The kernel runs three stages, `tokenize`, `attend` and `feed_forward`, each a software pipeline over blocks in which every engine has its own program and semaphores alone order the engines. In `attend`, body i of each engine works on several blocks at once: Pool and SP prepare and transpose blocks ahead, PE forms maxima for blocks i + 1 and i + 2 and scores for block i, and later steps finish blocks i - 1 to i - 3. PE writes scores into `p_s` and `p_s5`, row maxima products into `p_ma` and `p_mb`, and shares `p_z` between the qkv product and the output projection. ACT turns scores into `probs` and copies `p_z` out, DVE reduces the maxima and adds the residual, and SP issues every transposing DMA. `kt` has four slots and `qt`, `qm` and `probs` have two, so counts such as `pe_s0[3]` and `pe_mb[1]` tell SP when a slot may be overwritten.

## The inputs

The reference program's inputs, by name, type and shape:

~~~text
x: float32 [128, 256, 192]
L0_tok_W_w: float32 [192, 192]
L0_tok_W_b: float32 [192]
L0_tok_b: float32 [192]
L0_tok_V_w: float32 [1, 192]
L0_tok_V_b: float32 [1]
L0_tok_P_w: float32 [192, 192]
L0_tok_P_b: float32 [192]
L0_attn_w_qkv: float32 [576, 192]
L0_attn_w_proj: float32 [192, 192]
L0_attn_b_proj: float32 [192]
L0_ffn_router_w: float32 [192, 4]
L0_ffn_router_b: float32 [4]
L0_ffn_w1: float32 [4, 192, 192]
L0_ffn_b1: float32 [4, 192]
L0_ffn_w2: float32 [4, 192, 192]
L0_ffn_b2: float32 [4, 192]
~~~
--------------------------------------------------
**TASK BRIEF**
Give back exactly the lines from the one containing "L0_attn_b_proj: float32 [192]" to the end of the material, both ends included.

**RESULT OF THIS TASK**
L0_attn_b_proj: float32 [192]
L0_ffn_router_w: float32 [192, 4]
L0_ffn_router_b: float32 [4]
L0_ffn_w1: float32 [4, 192, 192]
L0_ffn_b1: float32 [4, 192]
L0_ffn_w2: float32 [4, 192, 192]
L0_ffn_b2: float32 [4, 192]
~~~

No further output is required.